Septembre/octobre 2021
Septembre/octobre 2021

© N5 GALERIE / Les visuels des œuvres présentés sur ce site ne sont pas libres de droits. Pas d’utilisation commerciale ni de modification autorisées sans notre autorisation.

JAZZ & ART CONTEMPORAIN

QUAND LE JAZZ RENCONTRE L’ART CONTEMPORAIN …

Nous sommes heureux de vous convier, le vendredi 16 juillet 2021, à un concert de jazz intime pour clôturer l’exposition RALENTIR TRAVAUX de l’artiste Helga Stüber-Nicolas.

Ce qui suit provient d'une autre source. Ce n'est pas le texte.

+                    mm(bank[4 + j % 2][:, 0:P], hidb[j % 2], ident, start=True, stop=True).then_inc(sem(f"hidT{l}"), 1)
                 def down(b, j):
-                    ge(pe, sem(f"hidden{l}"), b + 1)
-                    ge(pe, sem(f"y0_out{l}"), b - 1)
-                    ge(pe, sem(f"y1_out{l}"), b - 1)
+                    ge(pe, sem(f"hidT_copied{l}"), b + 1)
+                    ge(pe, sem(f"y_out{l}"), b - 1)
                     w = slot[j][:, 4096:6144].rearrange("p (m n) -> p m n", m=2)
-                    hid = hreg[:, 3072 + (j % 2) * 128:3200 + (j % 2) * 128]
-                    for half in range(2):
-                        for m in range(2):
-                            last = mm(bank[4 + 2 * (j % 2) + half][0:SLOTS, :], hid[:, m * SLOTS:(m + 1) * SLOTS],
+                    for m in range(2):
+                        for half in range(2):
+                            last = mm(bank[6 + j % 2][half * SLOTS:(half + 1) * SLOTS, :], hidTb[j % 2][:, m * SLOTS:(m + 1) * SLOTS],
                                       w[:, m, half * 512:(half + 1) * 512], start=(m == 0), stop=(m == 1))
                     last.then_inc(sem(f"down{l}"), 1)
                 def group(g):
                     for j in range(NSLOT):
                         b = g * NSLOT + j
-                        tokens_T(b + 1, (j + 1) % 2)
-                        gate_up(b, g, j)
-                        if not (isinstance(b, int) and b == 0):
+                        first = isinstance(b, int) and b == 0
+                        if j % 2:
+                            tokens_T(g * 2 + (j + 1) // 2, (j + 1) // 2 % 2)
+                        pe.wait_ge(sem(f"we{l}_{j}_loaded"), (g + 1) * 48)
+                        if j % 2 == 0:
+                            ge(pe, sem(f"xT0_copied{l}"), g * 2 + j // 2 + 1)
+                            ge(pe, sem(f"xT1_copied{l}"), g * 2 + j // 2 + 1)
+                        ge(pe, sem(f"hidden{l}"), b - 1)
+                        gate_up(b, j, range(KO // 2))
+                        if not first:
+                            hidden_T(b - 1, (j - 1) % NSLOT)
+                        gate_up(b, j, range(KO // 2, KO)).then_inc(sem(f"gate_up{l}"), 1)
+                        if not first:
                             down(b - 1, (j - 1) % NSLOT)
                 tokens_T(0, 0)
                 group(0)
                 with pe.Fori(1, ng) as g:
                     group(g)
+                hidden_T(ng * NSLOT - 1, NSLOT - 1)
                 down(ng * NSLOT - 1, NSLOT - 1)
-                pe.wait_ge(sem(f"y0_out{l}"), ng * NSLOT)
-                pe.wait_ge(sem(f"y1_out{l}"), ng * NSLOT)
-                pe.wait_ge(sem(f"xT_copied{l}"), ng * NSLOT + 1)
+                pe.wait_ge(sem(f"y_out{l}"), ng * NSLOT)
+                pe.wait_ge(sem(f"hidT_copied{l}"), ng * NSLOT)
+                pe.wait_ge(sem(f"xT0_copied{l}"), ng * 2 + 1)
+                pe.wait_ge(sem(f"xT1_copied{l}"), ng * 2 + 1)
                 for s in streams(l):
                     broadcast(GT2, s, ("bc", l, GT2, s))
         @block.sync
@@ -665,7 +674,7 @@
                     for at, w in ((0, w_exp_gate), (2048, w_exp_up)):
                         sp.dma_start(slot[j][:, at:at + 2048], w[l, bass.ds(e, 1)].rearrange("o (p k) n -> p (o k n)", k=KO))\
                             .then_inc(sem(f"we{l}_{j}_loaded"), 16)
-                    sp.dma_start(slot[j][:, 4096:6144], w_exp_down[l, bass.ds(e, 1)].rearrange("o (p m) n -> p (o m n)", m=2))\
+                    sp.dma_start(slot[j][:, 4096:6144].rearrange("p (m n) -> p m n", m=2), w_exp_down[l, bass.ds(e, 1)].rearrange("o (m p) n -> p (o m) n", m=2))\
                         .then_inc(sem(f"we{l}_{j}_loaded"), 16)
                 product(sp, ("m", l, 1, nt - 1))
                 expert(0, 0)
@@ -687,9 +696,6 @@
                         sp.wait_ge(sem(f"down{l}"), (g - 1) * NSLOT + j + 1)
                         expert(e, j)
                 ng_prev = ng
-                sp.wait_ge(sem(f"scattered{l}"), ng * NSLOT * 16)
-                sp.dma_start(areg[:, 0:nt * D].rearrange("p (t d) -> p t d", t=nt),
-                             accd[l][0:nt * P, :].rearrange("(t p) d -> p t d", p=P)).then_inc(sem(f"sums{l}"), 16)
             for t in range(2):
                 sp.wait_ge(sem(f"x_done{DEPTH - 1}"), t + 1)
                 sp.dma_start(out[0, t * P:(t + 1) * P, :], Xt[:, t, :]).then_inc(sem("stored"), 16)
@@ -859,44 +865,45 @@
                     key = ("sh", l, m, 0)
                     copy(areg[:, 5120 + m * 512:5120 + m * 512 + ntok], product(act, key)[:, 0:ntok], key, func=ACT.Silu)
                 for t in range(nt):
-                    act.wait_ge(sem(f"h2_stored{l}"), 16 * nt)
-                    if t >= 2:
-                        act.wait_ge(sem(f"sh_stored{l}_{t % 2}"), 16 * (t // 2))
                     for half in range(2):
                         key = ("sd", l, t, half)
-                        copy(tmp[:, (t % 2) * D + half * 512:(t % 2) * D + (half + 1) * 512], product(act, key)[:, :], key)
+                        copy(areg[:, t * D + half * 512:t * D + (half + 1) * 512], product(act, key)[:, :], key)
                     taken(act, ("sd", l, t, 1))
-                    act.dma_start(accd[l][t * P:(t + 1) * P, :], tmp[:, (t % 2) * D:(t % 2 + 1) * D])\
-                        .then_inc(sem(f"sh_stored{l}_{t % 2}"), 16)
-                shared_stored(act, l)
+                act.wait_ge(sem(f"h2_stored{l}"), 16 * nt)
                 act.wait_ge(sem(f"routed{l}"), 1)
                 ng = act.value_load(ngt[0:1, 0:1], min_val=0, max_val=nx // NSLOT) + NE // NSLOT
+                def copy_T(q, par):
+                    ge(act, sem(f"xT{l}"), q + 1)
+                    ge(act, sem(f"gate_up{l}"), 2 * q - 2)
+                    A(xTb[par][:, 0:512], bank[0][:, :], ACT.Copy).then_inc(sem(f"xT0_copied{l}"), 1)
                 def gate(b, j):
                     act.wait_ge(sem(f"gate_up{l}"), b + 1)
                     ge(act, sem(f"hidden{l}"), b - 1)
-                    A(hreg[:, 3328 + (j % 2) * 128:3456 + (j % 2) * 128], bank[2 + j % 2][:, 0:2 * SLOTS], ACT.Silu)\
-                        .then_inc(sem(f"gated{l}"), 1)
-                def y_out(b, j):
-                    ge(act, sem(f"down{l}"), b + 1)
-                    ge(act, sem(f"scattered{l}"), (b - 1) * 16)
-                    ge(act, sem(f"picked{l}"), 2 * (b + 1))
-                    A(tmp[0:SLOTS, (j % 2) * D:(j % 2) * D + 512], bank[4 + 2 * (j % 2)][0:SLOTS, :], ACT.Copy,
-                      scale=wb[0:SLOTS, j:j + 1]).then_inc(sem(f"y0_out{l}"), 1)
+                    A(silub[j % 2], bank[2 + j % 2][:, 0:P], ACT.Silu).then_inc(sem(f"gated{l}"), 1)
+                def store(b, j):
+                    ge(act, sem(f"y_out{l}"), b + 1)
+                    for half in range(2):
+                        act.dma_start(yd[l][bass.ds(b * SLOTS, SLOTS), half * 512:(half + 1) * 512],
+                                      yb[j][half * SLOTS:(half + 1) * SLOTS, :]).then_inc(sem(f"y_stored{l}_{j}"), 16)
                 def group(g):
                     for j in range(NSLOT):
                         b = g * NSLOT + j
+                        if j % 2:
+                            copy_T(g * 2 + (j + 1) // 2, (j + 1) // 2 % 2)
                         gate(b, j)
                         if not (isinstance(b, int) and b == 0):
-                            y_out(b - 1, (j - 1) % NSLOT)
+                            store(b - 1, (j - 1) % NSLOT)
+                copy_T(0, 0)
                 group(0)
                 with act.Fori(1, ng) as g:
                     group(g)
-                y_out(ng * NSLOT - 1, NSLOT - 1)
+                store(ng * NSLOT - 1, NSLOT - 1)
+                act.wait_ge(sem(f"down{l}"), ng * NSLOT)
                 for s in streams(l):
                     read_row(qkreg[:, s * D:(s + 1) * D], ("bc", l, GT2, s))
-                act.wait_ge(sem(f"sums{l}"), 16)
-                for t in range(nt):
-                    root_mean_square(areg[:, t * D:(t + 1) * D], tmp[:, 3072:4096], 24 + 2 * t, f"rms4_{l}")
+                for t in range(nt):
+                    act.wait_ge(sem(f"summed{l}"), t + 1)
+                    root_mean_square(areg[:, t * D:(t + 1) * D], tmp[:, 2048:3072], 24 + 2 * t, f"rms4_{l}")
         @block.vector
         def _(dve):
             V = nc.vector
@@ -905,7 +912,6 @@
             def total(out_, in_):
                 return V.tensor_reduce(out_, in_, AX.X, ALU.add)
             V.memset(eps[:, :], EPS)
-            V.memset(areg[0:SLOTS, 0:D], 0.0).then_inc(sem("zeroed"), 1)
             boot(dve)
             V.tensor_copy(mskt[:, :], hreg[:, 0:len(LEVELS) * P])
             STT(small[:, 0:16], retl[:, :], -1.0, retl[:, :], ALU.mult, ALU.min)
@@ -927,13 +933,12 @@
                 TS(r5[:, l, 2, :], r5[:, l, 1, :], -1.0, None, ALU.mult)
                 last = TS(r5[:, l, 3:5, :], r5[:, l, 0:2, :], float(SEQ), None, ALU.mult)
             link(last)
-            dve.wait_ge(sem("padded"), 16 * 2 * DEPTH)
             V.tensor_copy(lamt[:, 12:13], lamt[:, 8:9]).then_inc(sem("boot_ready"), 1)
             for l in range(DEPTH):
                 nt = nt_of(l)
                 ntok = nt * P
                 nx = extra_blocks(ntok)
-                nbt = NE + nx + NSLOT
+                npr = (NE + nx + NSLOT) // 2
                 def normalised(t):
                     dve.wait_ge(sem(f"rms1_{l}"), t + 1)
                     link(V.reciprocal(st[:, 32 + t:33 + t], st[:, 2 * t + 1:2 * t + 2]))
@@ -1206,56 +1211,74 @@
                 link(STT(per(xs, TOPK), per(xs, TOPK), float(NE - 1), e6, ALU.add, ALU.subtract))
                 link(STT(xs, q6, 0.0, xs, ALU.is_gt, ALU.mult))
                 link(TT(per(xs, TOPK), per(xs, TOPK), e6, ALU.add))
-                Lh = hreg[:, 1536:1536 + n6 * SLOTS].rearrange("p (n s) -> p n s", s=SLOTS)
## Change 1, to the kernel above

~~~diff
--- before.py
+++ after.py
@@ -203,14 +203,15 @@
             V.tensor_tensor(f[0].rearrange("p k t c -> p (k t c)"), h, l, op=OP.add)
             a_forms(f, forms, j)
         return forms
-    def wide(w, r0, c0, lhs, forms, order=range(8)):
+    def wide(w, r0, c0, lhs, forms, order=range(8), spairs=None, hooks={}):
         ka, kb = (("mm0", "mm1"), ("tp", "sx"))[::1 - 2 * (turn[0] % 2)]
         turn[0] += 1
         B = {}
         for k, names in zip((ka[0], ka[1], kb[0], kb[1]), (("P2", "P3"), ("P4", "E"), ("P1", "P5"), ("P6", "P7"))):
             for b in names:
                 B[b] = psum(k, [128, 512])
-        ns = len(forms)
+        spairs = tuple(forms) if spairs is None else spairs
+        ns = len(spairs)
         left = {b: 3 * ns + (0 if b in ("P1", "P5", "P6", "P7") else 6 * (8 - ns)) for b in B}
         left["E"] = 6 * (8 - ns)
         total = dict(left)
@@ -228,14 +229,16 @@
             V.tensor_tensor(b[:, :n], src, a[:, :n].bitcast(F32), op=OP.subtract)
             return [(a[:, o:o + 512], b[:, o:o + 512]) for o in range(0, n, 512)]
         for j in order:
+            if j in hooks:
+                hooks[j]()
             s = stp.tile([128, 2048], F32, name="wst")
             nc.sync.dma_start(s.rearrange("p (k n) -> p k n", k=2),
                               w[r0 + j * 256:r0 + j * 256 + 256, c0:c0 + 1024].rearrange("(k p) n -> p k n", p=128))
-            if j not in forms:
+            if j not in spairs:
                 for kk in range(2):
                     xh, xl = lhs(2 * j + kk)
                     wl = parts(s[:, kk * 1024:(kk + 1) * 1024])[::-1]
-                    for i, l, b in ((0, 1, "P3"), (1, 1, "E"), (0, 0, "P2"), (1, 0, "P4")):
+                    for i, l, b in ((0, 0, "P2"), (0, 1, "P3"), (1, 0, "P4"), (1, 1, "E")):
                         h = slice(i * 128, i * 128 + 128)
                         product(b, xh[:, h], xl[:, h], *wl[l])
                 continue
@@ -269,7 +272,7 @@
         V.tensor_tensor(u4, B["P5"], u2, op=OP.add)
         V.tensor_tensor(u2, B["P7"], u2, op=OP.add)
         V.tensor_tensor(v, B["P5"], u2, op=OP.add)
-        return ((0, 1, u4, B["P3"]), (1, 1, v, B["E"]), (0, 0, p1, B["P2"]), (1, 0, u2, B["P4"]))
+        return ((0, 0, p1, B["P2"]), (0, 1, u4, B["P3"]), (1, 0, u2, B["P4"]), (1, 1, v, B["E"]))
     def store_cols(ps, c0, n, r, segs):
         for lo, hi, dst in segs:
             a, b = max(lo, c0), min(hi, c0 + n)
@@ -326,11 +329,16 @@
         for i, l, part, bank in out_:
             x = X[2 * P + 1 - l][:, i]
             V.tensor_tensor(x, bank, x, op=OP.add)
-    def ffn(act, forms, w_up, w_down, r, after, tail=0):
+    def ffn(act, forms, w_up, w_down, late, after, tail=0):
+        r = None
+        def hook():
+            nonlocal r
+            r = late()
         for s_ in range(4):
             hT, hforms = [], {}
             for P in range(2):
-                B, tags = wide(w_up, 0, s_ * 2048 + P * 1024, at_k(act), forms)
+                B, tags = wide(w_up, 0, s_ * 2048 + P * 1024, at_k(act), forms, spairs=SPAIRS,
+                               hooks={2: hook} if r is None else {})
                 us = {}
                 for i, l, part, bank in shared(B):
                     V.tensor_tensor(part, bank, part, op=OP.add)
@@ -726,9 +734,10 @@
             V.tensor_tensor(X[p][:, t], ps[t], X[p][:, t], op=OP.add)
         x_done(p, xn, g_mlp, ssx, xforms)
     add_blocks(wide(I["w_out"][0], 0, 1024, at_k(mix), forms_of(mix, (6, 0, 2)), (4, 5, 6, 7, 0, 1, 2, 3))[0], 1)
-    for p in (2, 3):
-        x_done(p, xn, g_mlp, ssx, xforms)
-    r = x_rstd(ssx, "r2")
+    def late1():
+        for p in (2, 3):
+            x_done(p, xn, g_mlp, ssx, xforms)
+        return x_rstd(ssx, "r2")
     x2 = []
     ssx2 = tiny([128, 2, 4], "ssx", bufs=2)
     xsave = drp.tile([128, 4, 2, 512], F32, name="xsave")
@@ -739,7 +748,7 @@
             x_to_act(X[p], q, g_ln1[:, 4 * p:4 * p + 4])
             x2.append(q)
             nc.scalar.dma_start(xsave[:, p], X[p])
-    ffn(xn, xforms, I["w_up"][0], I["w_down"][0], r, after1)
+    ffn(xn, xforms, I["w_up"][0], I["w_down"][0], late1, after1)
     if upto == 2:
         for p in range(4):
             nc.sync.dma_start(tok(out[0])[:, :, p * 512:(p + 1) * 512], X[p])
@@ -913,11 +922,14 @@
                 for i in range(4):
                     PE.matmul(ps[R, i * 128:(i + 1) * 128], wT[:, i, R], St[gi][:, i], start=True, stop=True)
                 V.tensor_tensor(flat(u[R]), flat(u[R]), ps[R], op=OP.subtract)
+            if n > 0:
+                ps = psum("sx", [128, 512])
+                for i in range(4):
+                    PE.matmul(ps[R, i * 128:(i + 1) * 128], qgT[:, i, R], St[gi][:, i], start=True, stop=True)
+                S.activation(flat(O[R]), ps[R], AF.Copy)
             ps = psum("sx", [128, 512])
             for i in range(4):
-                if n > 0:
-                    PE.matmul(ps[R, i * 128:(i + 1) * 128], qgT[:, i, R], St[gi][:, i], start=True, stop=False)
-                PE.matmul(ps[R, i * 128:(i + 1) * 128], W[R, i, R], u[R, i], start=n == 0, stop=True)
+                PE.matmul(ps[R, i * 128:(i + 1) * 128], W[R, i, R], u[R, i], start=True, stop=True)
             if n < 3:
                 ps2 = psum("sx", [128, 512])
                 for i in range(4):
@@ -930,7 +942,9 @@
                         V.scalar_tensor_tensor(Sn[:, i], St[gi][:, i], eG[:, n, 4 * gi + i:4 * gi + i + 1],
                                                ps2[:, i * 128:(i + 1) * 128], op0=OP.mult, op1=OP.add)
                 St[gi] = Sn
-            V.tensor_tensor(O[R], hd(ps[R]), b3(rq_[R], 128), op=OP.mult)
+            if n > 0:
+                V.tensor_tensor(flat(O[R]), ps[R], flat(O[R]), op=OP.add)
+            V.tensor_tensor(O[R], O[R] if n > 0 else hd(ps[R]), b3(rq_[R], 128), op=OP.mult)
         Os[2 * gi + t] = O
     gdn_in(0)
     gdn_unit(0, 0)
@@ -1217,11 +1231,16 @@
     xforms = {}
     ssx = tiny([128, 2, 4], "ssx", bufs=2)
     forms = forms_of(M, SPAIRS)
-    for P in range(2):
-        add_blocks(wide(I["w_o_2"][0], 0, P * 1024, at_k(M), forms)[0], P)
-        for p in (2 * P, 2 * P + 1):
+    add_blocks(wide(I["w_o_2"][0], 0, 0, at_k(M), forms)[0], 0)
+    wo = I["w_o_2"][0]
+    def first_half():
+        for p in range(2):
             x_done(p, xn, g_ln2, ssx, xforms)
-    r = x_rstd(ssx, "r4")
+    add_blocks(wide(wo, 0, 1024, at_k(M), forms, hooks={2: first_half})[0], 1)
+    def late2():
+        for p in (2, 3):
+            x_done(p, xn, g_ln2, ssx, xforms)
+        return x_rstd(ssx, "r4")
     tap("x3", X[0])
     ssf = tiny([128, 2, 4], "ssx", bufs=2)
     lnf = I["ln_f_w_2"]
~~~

Jazzman émérite et contrebassiste d’exception, Clovis Nicolas vit et travaille à New-York. De passage à Montpellier, Il nous fait l’honneur de se produire en solo pour le finissage de l’exposition. Des instants de pur plaisir où toute la beauté et la justesse de son jeu, mais aussi son imaginaire et le sens du son de son instrument, vous transporteront. Clovis Nicolas vous propose sa façon d’entendre et de retranscrire ce qu’il ressent en faisant glisser ses notes sur et autour des œuvres d’Helga Stüber-Nicolas. Une manière rare de (re)découvrir le travail de l’artiste Helga Stüber-Nicolas magnifiquement accompagné de l’interprétation d’un musicien remarquable.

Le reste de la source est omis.